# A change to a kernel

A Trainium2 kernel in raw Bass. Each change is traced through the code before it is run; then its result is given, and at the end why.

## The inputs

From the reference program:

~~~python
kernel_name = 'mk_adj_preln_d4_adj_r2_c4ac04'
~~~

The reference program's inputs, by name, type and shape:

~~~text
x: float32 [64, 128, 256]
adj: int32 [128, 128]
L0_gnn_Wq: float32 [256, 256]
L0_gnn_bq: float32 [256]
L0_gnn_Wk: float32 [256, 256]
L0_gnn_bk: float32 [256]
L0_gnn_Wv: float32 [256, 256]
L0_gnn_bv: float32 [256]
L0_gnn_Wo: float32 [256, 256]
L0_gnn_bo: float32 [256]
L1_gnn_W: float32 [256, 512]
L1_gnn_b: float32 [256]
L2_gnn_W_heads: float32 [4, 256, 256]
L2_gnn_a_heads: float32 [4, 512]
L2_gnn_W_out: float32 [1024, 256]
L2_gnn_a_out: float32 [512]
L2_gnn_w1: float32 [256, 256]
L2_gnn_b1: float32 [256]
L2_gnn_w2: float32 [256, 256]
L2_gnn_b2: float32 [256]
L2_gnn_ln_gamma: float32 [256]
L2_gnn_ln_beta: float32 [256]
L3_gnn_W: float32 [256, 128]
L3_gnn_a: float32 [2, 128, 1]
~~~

- - - - - - -

**EXERCISE:**
The answer must be the complete listing, repeated exactly.

**SOLUTION:**
# A change to a kernel

A Trainium2 kernel in raw Bass. Each change is traced through the code before it is run; then its result is given, and at the end why.

## The inputs

From the reference program:

~~~python
kernel_name = 'mk_adj_preln_d4_adj_r2_c4ac04'
~~~

The reference program's inputs, by name, type and shape:

~~~text
x: float32 [64, 128, 256]
adj: int32 [128, 128]
L0_gnn_Wq: float32 [256, 256]
L0_gnn_bq: float32 [256]
L0_gnn_Wk: float32 [256, 256]
L0_gnn_bk: float32 [256]
L0_gnn_Wv: float32 [256, 256]
L0_gnn_bv: float32 [256]
L0_gnn_Wo: float32 [256, 256]
L0_gnn_bo: float32 [256]
L1_gnn_W: float32 [256, 512]
L1_gnn_b: float32 [256]
L2_gnn_W_heads: float32 [4, 256, 256]
L2_gnn_a_heads: float32 [4, 512]
L2_gnn_W_out: float32 [1024, 256]
L2_gnn_a_out: float32 [512]
L2_gnn_w1: float32 [256, 256]
L2_gnn_b1: float32 [256]
L2_gnn_w2: float32 [256, 256]
L2_gnn_b2: float32 [256]
L2_gnn_ln_gamma: float32 [256]
L2_gnn_ln_beta: float32 [256]
L3_gnn_W: float32 [256, 128]
L3_gnn_a: float32 [2, 128, 1]
~~~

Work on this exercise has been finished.